Anime pisze:Jak sądzicie, czy masturbacja może prowadzić do zaburzeń psychicznych?
Moim zdaniem z pewnością nie, choć zapytaj księdza a powie Ci, że masturbacja sama już jest zaburzeniem psychicznym.
Anime pisze:Co jeśli ktoś jest samotny i robi to raz na trzy dni?
Jak na samotnego w młodym wieku to dość mało.
Anime pisze:A jeśli robi się to razem z dziewczyną i to ona przejmuje "pałeczkę" to też może prowadzić do jakiś zaburzeń?
Seks z dziewczyną nie jest nigdy zaburzeniem niezależnie co i jak rozbicie, jeśli tylko macie w tym przyjemność i zaspokojenie.
Anime pisze:Czy jedyne "zdrowe" zaspokojenie powinno nastąpić w partnerce?
Masturbacja nie jest chorobą.
Anime pisze:A jeśli ktoś odczuwa mniejszą przyjemność z bycia "w" niż podczas masturbacji to to oznacza jakieś zaburzenie?
Nie, to nie jest żadne zaburzenie, lecz przyzwyczajenie. Jeśli zechcesz i masz do tego możliwości możesz przywyknąć do jakiekolwiek innego zaspokojenia seksualnego. W samym fakcie przyzwyczajenia nie ma niczego złego ani "zaburzonego".
Anime pisze:W zasadzie to jakie są skutki masturbacji?
Jedynym skutkiem jest rozładowanie napięcia seksualnego.
Anime pisze: A jak działa na nas zdrowy seks?
Nie ma chorego seksu. Seks to popęd - nasza natura - ona z definicje jest zdrowa.
Anime pisze: Na co to ma wpływ? Na psychikę? Na co?
Brak zaspokojenia seksualnego często ma złe psychiczne następstwa. Może prowadzić do obsesji lub innej neurozy. Sam brak seksu nie wywoła jednak schizofrenii.
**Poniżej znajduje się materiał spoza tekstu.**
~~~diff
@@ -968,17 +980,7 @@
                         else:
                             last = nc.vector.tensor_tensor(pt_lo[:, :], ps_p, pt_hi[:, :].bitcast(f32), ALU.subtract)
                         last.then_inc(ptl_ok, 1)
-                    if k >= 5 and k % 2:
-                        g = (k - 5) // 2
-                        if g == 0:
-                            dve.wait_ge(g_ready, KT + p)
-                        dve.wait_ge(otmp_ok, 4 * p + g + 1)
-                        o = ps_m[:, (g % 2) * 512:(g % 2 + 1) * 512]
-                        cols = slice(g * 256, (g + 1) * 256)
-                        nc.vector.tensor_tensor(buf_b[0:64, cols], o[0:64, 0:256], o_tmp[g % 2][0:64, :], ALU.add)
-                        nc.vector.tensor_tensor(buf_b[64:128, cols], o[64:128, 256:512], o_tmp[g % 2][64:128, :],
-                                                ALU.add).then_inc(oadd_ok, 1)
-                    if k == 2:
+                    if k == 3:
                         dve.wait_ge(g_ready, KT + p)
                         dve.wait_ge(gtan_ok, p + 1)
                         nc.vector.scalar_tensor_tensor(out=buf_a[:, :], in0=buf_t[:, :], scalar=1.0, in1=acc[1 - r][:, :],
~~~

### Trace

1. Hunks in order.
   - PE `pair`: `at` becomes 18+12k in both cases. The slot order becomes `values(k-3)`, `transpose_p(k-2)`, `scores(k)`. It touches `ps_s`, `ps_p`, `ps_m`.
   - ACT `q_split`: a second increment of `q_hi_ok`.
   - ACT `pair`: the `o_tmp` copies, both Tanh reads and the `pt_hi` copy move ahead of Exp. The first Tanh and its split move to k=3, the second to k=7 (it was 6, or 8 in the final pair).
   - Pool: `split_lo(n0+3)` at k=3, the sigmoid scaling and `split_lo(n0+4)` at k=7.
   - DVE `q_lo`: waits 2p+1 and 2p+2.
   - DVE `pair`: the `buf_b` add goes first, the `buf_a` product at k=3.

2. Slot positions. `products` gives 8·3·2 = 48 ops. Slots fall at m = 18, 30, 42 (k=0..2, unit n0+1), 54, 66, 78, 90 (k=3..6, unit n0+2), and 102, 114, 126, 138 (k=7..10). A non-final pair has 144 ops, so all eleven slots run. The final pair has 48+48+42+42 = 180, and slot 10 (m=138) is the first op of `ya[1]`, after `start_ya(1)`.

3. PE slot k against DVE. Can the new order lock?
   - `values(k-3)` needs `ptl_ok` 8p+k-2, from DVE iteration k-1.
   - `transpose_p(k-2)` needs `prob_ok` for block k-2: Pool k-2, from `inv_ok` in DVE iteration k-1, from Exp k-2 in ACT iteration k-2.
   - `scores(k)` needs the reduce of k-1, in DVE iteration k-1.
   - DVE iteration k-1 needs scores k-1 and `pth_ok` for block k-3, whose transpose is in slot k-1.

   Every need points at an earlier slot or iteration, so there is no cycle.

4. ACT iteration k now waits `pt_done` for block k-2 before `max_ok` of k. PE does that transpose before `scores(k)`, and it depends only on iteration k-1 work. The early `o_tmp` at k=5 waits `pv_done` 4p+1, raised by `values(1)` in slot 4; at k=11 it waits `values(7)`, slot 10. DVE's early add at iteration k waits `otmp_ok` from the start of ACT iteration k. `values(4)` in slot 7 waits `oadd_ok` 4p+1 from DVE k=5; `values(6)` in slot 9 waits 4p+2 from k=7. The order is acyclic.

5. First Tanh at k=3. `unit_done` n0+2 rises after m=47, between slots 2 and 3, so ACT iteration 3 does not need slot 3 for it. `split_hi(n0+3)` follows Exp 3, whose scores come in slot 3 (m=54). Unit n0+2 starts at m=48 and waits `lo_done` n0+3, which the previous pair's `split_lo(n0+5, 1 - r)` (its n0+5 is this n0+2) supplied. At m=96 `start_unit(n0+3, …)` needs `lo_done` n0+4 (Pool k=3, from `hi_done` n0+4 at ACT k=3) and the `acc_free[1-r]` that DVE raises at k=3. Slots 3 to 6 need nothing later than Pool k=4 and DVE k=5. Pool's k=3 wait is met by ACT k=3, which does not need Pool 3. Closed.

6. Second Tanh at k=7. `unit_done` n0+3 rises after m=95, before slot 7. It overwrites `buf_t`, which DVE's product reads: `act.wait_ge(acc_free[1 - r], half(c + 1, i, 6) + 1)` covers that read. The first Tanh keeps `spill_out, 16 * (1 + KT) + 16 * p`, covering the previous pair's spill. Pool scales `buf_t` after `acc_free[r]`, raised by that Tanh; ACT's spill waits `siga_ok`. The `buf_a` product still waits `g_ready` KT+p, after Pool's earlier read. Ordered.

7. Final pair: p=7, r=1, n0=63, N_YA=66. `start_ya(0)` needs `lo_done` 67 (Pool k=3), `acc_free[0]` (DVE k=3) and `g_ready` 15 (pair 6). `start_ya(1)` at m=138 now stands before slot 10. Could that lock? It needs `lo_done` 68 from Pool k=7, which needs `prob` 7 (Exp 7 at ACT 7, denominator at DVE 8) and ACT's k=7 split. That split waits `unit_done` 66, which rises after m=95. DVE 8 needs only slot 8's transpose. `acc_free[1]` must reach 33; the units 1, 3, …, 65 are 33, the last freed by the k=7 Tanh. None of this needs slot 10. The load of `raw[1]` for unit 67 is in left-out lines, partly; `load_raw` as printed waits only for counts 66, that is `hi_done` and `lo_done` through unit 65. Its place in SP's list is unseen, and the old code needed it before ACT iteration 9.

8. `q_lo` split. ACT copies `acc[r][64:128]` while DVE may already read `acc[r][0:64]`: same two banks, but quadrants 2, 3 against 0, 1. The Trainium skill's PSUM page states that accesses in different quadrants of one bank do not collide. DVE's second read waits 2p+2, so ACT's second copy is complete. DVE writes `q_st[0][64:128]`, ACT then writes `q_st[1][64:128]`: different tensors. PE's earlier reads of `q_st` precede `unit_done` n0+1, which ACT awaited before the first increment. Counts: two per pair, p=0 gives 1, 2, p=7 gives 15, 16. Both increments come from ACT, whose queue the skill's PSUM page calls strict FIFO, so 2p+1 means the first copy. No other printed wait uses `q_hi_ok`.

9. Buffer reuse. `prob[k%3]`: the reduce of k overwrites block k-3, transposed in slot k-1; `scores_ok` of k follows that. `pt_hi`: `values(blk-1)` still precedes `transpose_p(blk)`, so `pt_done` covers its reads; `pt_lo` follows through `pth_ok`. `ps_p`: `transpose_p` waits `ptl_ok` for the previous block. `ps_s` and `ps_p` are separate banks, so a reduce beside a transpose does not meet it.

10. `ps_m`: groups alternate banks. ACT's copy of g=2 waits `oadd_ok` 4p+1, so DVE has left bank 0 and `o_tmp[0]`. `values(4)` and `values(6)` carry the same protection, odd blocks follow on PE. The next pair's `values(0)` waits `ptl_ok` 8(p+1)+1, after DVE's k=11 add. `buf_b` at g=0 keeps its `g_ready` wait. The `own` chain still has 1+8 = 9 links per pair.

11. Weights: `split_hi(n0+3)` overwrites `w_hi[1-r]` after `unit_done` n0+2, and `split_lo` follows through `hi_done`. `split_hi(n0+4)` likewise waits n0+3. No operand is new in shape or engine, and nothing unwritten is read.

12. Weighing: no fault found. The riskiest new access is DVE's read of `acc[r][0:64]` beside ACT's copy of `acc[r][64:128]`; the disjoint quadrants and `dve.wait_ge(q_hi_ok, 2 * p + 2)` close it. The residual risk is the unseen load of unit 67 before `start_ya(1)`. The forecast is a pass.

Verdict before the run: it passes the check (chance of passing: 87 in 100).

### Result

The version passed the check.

Może wytłumaczę Ci jak ja to widzę na pewnym przykładzie. Głodujący przywykł do jedzenia palcami. Inni tłumaczyli, że to bardzo źle, że łapczywe jedzenie jest nałogiem i dlatego jest niemoralne. Facet nie mógł się jednak opanować. Gdy tylko był w stanie wielkiego głodu rzucał się na jedzenie, gdy tylko nadarzyła się okazja. Po uporczywych oskarżenia o amoralność nabrał jednak pewnego poczucia winy. Czasami starał się nawet nie jeść gdy był głodny, a jedzenie leżało przed nim. Lecz to udawało się tylko przez krótki czas, a potem ze zdwojoną łapczywością rzucał się na stół. Zupełnie nie wiedział jak pozbyć się tego nałogu, więc zaczął dopytywać się na pewnym forum poświęconym schizofrenii, czy jego zachowanie nie spowoduje aby jakiejś choroby. Koniecznie chciał wiedzieć jaka to choroba i jak jest wielka. Przecież jedzenie samo w sobie jest amoralne, nawet jeśli je się nożem i widelcem, a nie ma uprzedniego zezwolenia przełożonego - przekonywali go inni i podawali przykłady na złe skutki takiej postawy. Celem jedzenia, jeśli przełożony na nie zezwoli, jest przecież zaspokojenie potrzeb organizmu i dlatego odczuwanie przy jedzeniu przyjemności jest z zasady zdrożne, bo przecież nie temu ono służy - argumentowali drudzy.
Nie wiedząc co począć udał się w końcu do lokalnego mędrca, który zapisał mi odpowiednią pokutę. Jednak nawet i to nic nie pomogło.
Pewnego razu został zaproszony na przyjęcie i skonstatował ze zgrozą, że większą przyjemność odczuwa jedząc palcami iż nożem i widelcem. Zdezorientowany pytał nawet pewnego kelnera w jaki sposób jeść podaną potrawę. Kelner przerażony, czy dobrze wypełnia swoje zadanie przyniósł mu wtedy pałeczki.
"Panie, jedz pan, jak chcesz, byleś Pan się najadł i przestał zawracać głowę obsłudze. Inaczej wszyscy dostaniemy pałeczki." - podpowiedział mu sąsiad przy stole, który przypadkiem zasłyszał pytanie.